Irish grain in whiskey may not allow for higher prices per bottle, but “it might be the difference between getting it on or off the shelf,” according to Michael Scully of Clonakilty Distillery who uses 100% Irish grain from local growers to produce his pot still whiskey.
Garrett Pritcher of Church of Oak distillery said when setting up a new distillery in Kildare “there wasn’t another consideration” other than Irish grain. However, this is not the case for all producers.
Teagasc’s Michael Hennessy estimated that just 65% of the grain supplied to produce Irish drinks is native grain.
Speaking at the Irish Drinks Forum last week Michael said: “We can very confidently fill all those gaps in terms of any of the grain that’s needed whether that’s a feed stock for the distilling process or it's more malt.”
Hennessy said that Irish grain supports Irish brands and that there is “huge potential for growth” because out of 1m tonnes of spring barley just 23% is grown for malting. The majority of the remaining spring barley is sold for animal feed, but most can be malted.
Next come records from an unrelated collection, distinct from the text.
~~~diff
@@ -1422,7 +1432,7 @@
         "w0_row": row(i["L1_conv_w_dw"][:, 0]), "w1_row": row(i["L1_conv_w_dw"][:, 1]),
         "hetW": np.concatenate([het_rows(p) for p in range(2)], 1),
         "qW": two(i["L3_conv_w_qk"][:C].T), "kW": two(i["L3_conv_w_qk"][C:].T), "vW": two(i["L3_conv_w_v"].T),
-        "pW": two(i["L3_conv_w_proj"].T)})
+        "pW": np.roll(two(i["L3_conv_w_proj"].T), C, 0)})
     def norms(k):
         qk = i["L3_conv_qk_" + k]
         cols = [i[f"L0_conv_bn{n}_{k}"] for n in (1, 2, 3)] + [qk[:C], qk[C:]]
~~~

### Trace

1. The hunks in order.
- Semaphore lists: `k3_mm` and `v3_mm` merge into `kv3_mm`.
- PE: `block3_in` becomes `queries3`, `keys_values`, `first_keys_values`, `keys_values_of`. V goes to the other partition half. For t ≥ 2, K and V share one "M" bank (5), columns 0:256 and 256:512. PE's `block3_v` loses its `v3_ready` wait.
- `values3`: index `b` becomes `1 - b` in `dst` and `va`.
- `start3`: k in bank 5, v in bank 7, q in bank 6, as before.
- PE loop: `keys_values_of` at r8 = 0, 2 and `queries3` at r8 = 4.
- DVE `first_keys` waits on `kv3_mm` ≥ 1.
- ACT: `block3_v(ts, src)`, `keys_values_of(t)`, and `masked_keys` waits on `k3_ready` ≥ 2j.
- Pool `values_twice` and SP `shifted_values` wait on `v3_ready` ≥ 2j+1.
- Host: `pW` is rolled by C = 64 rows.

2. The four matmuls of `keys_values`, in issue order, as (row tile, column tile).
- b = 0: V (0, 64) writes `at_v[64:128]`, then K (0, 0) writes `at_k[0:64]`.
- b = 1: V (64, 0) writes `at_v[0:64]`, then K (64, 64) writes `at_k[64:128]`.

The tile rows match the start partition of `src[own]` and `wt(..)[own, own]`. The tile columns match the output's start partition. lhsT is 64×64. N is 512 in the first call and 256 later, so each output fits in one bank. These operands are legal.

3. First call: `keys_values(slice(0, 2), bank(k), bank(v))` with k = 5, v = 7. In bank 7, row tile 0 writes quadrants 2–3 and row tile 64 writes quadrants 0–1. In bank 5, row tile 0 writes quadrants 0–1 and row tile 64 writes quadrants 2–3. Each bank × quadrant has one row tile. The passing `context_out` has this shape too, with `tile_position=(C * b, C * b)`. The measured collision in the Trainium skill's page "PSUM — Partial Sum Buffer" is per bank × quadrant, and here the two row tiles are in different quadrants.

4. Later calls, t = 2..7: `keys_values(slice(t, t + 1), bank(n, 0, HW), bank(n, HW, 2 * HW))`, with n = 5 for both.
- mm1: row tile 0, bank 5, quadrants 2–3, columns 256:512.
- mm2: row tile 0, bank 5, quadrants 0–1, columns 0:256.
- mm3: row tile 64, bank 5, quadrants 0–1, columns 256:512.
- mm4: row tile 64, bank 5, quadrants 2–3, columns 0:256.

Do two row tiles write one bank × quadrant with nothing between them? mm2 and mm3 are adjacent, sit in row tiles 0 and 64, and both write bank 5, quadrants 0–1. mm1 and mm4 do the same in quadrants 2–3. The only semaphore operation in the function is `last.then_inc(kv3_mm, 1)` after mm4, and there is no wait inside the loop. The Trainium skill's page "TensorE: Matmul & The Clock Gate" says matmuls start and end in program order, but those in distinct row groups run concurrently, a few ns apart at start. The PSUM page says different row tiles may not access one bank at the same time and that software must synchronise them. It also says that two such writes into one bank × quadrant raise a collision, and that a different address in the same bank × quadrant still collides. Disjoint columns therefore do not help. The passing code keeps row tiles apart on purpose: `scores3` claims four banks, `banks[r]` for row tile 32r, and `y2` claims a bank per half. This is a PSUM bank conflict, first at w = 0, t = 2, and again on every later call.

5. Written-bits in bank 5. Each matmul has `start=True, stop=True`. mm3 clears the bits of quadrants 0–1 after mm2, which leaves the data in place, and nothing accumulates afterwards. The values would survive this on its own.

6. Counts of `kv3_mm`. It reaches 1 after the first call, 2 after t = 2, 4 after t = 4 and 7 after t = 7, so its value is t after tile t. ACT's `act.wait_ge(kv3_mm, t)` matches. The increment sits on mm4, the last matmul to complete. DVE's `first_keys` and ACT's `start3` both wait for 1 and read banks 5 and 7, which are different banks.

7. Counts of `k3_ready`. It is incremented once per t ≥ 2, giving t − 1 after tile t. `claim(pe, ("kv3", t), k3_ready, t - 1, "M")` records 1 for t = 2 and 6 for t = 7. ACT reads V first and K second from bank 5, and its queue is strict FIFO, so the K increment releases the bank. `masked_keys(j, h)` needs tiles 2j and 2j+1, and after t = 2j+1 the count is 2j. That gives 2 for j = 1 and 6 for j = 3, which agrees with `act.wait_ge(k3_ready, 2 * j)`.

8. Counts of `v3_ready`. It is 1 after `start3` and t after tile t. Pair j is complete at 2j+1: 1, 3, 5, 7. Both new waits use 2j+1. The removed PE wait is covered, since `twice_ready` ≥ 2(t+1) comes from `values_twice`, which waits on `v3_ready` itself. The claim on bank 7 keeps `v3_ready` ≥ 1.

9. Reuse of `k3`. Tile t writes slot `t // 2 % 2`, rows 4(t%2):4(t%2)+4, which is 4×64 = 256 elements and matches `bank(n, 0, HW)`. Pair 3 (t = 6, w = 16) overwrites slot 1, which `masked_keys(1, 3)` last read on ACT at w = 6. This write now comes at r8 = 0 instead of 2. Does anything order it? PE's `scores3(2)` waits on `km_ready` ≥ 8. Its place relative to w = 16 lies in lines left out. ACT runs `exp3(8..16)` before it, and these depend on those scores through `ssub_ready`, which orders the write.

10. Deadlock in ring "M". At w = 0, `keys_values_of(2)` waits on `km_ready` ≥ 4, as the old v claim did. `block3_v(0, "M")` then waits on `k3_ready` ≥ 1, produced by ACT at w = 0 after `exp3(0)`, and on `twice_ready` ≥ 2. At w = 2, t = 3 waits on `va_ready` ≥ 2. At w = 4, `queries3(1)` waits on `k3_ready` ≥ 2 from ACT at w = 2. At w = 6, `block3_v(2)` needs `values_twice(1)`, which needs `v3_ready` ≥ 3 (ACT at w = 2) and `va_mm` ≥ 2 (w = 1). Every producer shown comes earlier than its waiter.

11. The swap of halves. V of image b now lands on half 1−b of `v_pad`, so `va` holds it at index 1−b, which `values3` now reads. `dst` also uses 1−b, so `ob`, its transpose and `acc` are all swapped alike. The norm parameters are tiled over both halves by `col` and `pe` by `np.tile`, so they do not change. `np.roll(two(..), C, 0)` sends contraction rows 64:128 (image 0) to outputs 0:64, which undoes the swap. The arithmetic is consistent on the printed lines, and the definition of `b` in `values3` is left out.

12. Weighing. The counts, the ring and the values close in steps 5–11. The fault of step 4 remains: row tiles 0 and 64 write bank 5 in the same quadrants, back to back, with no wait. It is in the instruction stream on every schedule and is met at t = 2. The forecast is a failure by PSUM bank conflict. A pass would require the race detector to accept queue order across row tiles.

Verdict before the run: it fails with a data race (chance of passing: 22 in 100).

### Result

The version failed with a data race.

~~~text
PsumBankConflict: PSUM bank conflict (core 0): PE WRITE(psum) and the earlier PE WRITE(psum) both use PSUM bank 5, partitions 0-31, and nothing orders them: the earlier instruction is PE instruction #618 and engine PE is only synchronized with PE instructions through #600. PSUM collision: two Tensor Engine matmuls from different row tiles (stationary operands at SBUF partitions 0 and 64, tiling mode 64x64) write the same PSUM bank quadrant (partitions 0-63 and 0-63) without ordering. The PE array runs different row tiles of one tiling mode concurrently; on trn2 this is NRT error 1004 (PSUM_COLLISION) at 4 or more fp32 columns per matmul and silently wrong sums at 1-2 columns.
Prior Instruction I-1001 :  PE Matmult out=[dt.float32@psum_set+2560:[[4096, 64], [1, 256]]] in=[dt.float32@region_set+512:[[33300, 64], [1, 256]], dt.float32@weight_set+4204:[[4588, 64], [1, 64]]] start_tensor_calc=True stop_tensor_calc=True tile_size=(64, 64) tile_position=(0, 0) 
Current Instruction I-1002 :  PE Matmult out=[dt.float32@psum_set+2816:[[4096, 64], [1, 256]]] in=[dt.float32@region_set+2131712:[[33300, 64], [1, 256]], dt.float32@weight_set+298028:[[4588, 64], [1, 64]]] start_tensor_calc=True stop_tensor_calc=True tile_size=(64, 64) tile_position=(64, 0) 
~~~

He noted that a lot of care goes into growing malting barley, but weather and nature have a big impact and there is no guarantee that it will meet specifications and deliver a premium price over feed barley. He told the room of drinks producers “no more than yourselves farmers take a big risk putting seed in the ground.”
Michael explained that using data from Teagasc and Tirlán Irish spring malting barley has a carbon footprint 33% lower than anywhere else in the world.
“If you want to reduce your CO2 emissions by one-third what’s the easy thing to do? Make sure you buy Irish.
“That’s where we’re at, that’s how good Irish farmers are. That’s the system we’re involved in,” he said.